Portal.id, KENDARI – Sektor Usaha Mikro, Kecil, dan Menengah (UMKM) terus mendapat stimulus pembiayaan dari industri perbankan di Sulawesi Tenggara (Sultra). Hingga Maret 2026, Otoritas Jasa Keuangan (OJK) mencatat penyaluran kredit untuk pengusaha UMKM mencapai Rp16,45 triliun.
Realisasi pembiayaan ini mengambil porsi sekitar 30,2 persen dari total keseluruhan kredit perbankan yang disalurkan di Sultra yang mencapai Rp54,43 triliun. Adapun sektor penopang utama ekonomi daerah yang menjadi tujuan kredit ini meliputi sektor rumah tangga, perdagangan, pertanian, industri pengolahan, serta sektor pertambangan.
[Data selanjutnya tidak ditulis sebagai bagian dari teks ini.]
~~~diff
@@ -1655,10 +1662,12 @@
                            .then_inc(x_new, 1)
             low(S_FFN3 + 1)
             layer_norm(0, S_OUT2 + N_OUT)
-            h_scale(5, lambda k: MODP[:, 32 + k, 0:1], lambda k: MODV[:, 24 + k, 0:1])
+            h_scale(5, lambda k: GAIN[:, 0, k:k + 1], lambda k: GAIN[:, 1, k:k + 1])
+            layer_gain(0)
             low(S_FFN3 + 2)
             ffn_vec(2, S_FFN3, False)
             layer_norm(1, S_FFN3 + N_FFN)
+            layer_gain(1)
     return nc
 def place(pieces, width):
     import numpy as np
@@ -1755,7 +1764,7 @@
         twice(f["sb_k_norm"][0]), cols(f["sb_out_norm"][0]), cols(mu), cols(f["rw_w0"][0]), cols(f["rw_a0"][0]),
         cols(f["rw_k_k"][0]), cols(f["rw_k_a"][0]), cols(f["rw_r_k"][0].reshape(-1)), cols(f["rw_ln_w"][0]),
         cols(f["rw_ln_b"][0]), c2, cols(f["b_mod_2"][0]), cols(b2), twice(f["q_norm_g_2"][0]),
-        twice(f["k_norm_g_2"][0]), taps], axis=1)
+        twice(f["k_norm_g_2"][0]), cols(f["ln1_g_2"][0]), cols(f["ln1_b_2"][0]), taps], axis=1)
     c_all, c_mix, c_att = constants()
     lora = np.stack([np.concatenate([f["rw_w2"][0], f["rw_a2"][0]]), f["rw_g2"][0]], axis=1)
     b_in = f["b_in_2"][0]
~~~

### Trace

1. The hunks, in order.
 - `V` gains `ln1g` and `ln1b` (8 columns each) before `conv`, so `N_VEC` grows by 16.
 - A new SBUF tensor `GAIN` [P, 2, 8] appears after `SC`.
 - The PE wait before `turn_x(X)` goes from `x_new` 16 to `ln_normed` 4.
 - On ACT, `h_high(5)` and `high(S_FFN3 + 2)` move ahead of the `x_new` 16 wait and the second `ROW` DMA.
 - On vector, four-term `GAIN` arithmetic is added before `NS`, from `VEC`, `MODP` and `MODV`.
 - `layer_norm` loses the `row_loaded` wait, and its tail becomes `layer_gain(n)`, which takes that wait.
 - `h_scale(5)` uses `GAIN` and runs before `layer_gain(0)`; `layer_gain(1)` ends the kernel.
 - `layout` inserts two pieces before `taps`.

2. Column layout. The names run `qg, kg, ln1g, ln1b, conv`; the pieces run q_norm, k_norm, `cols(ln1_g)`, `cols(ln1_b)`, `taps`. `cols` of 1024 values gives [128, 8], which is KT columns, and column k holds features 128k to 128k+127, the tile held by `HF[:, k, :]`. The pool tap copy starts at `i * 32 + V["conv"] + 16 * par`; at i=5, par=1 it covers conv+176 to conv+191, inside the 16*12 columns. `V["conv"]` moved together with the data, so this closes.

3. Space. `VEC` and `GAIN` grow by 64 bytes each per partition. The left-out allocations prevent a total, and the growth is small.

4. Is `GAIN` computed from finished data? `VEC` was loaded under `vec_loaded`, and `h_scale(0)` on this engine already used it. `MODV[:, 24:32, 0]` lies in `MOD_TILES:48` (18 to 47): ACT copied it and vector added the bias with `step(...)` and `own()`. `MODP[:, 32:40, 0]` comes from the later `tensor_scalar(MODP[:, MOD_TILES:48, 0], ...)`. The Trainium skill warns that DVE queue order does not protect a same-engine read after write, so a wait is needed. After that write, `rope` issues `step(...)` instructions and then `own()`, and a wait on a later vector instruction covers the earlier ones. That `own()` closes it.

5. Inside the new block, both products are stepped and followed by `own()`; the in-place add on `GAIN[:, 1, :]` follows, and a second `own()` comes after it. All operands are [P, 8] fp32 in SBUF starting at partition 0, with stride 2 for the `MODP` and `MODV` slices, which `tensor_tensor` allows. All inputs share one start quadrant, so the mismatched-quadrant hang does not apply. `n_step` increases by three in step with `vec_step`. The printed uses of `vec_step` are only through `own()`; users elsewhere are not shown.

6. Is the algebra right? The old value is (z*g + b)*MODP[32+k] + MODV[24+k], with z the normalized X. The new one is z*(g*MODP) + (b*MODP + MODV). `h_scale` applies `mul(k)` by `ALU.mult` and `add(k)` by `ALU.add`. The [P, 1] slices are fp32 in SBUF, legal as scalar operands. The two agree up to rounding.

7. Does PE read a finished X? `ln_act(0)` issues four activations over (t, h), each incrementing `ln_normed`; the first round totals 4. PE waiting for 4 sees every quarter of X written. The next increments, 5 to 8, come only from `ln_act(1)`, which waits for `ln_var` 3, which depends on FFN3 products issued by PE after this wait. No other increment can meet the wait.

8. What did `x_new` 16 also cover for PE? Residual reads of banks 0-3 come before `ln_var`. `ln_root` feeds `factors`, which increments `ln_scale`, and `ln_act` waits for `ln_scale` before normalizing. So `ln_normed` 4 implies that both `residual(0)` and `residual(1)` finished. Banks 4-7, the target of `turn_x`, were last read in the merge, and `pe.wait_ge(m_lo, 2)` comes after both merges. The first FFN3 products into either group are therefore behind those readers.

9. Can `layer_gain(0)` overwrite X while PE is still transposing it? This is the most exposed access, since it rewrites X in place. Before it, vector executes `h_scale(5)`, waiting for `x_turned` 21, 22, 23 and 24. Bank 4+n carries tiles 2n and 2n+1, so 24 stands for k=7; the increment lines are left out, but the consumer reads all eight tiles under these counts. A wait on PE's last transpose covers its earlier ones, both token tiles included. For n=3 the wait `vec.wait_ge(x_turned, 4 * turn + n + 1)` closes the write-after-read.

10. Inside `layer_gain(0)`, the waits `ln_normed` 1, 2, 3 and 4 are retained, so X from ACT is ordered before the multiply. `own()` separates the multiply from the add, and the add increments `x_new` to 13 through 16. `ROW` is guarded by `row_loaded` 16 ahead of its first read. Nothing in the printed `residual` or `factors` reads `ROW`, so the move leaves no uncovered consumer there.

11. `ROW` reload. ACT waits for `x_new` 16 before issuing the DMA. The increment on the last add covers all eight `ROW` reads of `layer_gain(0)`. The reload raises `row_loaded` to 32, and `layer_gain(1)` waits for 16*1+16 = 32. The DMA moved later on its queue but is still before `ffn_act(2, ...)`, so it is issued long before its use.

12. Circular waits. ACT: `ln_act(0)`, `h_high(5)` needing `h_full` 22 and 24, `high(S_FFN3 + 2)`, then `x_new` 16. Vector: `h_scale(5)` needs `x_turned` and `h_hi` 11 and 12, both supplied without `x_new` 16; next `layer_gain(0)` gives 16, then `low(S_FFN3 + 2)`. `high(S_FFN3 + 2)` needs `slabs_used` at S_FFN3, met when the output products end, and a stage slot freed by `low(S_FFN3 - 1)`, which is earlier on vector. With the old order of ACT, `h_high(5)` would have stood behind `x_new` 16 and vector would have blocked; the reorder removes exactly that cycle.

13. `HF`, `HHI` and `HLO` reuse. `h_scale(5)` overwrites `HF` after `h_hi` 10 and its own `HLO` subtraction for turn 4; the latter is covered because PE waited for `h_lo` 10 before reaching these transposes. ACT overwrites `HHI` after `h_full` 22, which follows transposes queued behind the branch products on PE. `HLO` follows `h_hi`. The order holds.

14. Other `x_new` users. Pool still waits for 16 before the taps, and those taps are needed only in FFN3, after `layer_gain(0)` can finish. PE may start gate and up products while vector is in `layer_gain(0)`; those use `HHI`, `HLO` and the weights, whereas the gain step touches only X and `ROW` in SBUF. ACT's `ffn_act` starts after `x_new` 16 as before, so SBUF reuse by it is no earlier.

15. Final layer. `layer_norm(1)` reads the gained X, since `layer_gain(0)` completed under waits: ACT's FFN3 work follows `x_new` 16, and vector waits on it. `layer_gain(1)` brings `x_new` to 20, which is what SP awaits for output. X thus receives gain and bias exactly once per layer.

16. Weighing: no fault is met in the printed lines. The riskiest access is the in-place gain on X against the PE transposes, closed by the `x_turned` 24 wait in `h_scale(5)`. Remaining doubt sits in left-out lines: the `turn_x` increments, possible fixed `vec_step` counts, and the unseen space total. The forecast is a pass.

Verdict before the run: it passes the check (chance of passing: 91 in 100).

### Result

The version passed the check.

Kepala OJK Sultra, Bismi Maulana Nugraha, menyampaikan bahwa penyaluran kredit yang sehat ke sektor produktif sangat krusial untuk menjaga daya tahan ekonomi daerah.
“OJK Sultra akan terus memperkuat sinergi bersama pemerintah daerah, pelaku industri jasa keuangan, dan seluruh pemangku kepentingan agar sektor jasa keuangan di Sultra tetap tumbuh sehat, inklusif, dan mampu mendukung pertumbuhan ekonomi daerah,” jelas Bismi melalui keterangan tertulisnya, Senin (18/5/2026).
Meskipun penyaluran kredit tumbuh, OJK Sultra memberikan catatan terkait rasio kredit bermasalah (Non-Performing Loan/NPL) khusus UMKM yang merangkak naik ke level 3,64 persen, dari periode Maret tahun lalu yang berada di posisi 2,85 persen.